Nós contamos toda a história do RS200, em detalhes, neste post: o carro começou a ser desenvolvido em 1983 para o Grupo B, a então nova categoria do WRC que permitia protótipos especiais nas pistas. As regras eram meio frouxas e as possibilidades, inúmeras — desde que a fabricante fizesse 200 exemplares adaptados para rodar nas ruas e seguissem algumas restrições de peso e potência.
No mais, tudo era permitido: motor dianteiro, central ou traseiro; turbo ou compressor mecânico (ou os dois, como no Lancia Delta S4); tração traseira ou integral. É por isso que tanta gente diz sentir falta do Grupo B de Rali — incluindo alguns que nem tinham nascido quando a categoria foi extinta, em 1986, por ser considerada perigosa demais.
Ironicamente, foi o próprio RS200 o carro que se envolveu na primeira grande tragédia de 1986: no Rali de Portugal, terceiro da temporada, Joaquim Santos perdeu o controle de seu RS200 em uma curva e seu carro foi atirado contra a multidão, matando três espectadores e ferindo outros 30. Poucos meses depois, na França, o piloto finlandês Henri Toivonen e seu navegador, Sergio Cresto, morreram depois de um acidente com seu Lancia Delta S4.
Sendo assim, o Ford RS200 não teve tempo de mostrar seu verdadeiro potencial, e ainda teve sua imagem manchada pelas tragédias de 1986. De qualquer forma, ele era um carro tão incrível por si só que, mesmo sem vitória nenhuma durante as temporadas em que competiu (1985 e 1986), acabou virando um clássico. E cada uma das 200 unidades de rua que foram fabricadas é uma verdadeira preciosidade.
O que nos traz ao carro que a RM Auctions leiloará em dezembro. Ele não é apenas um dos 200 carros que foram fabricados entre 1985 e 1986 — ele é, ao que tudo indica, o último a ser entregue a seu feliz proprietário pela Ford britânica.
Como todos os outros, ele tem um quatro-cilindros de 1,8 litro com duplo comando no cabeçote e turbocompressor.

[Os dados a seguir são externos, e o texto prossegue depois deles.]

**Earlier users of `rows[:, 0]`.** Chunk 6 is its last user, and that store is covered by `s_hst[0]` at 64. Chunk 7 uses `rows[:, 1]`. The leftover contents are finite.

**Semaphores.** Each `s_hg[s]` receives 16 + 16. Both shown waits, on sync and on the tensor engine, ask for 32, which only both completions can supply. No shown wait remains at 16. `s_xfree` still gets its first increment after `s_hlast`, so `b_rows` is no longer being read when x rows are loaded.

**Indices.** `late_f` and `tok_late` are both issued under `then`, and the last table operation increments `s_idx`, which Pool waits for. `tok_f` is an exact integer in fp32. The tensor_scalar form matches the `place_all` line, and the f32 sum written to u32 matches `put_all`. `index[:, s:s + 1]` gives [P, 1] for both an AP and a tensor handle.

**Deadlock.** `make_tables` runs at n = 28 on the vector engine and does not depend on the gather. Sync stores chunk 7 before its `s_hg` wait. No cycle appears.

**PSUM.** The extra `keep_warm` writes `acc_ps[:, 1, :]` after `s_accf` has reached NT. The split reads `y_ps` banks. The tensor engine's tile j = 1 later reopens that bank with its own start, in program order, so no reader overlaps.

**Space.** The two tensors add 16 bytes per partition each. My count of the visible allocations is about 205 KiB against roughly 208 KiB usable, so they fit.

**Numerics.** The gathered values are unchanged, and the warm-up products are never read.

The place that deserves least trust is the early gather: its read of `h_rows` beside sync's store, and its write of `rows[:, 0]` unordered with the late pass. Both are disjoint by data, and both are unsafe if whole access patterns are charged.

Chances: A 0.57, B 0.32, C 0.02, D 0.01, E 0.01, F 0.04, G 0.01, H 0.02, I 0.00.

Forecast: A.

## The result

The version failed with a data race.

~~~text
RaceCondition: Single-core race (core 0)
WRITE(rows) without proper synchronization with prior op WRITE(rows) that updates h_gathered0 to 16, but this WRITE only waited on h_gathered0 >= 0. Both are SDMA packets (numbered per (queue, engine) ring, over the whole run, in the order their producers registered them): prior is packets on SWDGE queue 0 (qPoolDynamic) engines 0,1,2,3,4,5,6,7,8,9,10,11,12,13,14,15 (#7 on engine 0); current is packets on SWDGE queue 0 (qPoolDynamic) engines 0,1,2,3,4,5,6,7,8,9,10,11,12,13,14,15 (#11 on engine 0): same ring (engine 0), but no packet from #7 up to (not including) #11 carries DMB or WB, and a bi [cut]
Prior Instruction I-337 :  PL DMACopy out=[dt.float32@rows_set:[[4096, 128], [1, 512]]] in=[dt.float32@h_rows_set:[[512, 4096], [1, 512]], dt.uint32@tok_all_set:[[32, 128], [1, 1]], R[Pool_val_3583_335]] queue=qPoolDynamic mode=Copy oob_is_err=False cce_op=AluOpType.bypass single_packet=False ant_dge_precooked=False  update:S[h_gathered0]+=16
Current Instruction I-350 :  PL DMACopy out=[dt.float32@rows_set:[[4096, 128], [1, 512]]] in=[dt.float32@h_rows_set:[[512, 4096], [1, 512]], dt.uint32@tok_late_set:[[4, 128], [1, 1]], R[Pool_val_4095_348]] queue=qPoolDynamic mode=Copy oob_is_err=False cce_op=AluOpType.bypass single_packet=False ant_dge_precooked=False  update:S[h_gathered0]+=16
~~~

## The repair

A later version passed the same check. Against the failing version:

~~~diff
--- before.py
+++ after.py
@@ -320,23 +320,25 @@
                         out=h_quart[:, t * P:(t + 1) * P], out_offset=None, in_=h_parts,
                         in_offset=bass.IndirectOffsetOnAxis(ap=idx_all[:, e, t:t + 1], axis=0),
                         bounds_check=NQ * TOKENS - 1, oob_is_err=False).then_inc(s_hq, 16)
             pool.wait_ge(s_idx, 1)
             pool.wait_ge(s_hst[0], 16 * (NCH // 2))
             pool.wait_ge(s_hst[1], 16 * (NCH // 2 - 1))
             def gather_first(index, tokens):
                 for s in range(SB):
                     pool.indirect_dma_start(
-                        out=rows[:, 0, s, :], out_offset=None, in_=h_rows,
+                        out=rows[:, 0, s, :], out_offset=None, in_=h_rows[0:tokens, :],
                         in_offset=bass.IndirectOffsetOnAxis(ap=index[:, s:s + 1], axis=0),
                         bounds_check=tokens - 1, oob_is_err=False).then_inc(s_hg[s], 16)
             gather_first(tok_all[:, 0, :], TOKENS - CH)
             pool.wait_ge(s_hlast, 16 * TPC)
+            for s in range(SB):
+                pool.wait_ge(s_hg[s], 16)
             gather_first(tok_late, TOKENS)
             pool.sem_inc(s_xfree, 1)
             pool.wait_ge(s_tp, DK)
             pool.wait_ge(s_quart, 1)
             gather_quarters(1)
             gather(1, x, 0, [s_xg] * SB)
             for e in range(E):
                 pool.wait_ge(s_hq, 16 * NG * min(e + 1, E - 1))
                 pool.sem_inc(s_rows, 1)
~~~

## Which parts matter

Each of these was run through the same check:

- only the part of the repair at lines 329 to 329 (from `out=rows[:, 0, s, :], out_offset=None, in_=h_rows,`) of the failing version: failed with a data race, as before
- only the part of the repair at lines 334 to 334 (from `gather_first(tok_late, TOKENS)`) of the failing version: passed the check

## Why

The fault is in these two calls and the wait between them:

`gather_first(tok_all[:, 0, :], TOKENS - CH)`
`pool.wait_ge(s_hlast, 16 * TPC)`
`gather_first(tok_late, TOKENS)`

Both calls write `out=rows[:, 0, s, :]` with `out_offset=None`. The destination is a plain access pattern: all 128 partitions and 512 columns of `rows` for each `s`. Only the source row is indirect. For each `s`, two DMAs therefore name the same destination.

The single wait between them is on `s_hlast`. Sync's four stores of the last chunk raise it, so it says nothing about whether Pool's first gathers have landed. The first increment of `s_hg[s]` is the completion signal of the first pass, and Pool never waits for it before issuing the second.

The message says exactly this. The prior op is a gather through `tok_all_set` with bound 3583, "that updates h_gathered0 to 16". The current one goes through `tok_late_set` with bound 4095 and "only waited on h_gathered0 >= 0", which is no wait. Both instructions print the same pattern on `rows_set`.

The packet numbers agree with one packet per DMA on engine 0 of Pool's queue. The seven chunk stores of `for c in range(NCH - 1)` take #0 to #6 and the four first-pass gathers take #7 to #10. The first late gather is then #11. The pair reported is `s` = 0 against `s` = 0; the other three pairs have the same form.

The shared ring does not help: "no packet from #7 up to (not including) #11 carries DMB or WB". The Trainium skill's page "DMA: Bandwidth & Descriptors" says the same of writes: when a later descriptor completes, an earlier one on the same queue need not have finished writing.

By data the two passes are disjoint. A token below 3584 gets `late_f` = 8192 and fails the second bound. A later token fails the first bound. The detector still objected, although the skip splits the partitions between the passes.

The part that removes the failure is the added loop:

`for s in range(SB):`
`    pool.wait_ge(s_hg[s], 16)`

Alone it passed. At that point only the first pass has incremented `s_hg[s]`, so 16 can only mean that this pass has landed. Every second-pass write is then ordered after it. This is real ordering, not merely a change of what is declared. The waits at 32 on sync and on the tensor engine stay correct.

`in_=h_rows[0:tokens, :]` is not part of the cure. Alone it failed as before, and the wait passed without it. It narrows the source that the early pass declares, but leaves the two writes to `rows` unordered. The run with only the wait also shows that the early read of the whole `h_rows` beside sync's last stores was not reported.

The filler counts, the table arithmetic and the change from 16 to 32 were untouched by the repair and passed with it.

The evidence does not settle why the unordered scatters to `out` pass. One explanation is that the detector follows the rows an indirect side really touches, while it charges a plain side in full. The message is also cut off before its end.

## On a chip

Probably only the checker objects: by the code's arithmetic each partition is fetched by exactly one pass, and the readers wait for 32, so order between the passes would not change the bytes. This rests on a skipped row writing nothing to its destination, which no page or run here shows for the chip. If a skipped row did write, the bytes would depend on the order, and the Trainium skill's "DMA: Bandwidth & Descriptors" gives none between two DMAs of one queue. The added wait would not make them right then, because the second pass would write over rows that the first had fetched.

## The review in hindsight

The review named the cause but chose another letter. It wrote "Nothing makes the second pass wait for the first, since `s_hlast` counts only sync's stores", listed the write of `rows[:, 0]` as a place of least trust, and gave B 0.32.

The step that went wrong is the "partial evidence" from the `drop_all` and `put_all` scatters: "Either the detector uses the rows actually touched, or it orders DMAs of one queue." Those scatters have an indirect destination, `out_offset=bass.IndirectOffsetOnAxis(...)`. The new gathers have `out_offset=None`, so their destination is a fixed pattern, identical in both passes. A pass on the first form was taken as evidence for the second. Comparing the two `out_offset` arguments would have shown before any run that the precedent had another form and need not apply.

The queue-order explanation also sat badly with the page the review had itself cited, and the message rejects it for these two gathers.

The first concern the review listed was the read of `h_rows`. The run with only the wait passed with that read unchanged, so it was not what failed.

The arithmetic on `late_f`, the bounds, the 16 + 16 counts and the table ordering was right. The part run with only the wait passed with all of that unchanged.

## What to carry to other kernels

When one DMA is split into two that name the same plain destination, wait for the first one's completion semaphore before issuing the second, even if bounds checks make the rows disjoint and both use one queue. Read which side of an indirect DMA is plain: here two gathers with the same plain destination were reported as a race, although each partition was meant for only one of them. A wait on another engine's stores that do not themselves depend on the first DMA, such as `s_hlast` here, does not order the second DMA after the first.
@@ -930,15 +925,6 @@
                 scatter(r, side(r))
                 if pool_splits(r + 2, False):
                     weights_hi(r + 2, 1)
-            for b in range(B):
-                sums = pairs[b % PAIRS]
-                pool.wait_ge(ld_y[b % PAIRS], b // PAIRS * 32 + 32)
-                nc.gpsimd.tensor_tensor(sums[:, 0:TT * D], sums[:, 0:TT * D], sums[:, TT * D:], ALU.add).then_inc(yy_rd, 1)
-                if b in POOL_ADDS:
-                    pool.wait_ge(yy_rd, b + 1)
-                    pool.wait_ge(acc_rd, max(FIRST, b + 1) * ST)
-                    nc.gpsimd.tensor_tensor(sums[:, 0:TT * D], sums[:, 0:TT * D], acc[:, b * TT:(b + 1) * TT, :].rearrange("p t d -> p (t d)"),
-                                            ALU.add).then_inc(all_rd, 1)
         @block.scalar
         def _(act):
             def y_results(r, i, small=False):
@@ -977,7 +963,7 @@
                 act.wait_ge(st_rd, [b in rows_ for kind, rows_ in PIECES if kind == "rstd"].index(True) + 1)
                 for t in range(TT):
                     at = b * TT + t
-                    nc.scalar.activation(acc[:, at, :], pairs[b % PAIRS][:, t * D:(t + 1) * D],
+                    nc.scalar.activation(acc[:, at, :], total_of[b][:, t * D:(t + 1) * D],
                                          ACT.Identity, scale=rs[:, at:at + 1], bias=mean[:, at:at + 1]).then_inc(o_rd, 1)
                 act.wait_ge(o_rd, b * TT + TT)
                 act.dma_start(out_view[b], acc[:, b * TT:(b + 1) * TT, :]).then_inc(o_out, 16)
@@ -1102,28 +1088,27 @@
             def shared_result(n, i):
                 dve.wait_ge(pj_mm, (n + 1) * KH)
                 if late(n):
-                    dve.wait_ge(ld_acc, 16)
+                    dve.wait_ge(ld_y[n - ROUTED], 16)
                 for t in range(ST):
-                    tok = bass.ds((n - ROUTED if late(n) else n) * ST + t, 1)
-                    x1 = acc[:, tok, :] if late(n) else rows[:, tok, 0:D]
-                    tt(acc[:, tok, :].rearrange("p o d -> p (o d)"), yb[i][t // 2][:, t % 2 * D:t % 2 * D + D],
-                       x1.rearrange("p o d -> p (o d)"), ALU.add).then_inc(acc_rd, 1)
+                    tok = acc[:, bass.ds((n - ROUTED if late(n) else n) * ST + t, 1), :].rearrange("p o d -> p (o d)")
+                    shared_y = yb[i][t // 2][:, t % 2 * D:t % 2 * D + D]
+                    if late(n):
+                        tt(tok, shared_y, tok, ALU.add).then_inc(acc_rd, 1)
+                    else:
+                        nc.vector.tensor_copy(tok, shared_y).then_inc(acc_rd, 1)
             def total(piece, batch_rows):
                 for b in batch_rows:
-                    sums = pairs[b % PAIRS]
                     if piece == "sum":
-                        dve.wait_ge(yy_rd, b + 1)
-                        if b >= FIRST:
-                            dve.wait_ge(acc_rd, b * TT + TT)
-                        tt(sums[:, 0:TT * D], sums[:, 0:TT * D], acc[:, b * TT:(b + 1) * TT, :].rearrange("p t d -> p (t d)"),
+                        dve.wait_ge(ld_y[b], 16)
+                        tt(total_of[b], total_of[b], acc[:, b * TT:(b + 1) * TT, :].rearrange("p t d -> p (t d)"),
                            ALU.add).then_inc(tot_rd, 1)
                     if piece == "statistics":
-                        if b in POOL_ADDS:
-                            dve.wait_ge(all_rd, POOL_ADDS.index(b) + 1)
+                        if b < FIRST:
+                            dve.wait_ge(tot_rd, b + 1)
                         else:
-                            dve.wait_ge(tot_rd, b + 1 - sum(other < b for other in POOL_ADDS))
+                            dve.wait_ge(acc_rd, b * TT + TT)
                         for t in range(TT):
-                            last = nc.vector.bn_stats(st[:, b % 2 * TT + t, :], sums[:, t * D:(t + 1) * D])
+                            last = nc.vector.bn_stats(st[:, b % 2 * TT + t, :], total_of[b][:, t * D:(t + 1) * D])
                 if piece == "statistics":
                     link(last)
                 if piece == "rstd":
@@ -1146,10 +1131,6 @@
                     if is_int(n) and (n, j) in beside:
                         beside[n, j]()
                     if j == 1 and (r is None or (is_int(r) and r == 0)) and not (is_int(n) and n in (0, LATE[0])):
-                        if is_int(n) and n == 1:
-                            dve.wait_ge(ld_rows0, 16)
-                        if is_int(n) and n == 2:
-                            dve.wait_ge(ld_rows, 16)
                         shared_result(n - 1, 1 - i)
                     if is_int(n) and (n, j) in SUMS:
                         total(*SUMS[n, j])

Desenvolvido pela Cosworth, o motor entregava mais de 400 cv na versão de competição. Nos carros de rua, porém, a pressão do turbo era reduzida e a potência caía para 250 cv — em um motor 1.8, cara! A transmissão, claro, era manual de cinco marchas, e levava a força para as quatro rodas.
Isto sem falar na estrutura tubular desenhada pelo projetista Tony Southgate, que trabalhou por mais de duas décadas na Fórmula 1; na suspensão independente por braços triangulares sobrepostos; e na carroceria que não é bonita no sentido tradicional da palavra, mas foi desenvolvida para ser tão leve e aerodinâmica quanto fosse possível. Para isso, foram realizadas dezenas de testes em um túnel de vento e fibra de carbono foi usada na carroceria. O resultado: um carro capaz de chegar aos 100 km/h em um cisco acima dos três segundos.
O carro de chassi nº 169 (o que o torna também um dos últimos a serem fabricados), de acordo com os registros, ficou parado na fábrica de Boreham (aquela da foto ali em cima) até 1994. Foi então que um americano, morador do estado do Michigan, decidiu comprá-lo. Desde então, o carro passou a maioria de sua vida parado, porém sempre foi mantido em ordem para rodar — com fluidos novos, pneus bons e combustível no tanque. Isto porque, lá de vez em quando, seu proprietário o levava para eventos de pista.
No total, há apenas 1.960 km registrados no hodômetro. É o detalhe que faltava para que o interior do RS200 — com seus bancos concha de suede vermelho, cintos de competição, conta-giros no centro do painel, volante de três raios e o mínimo de acabamento necessário para tornar o “escritório” apresentável — seja uma verdadeira cápsula do tempo. Detalhe: dois profissionais altamente qualificados foram os responsáveis pelos cuidados com o RS200 nos últimos 21 anos.
No entanto, ao que tudo indica, seu atual proprietário está pronto para deixá-lo ir. A RM estima que o valor de arremate fique entre US$ 450 mil e US$ 450 mil — ou R$ 1,68 milhão e R$ 2,05 milhões, aproximadamente.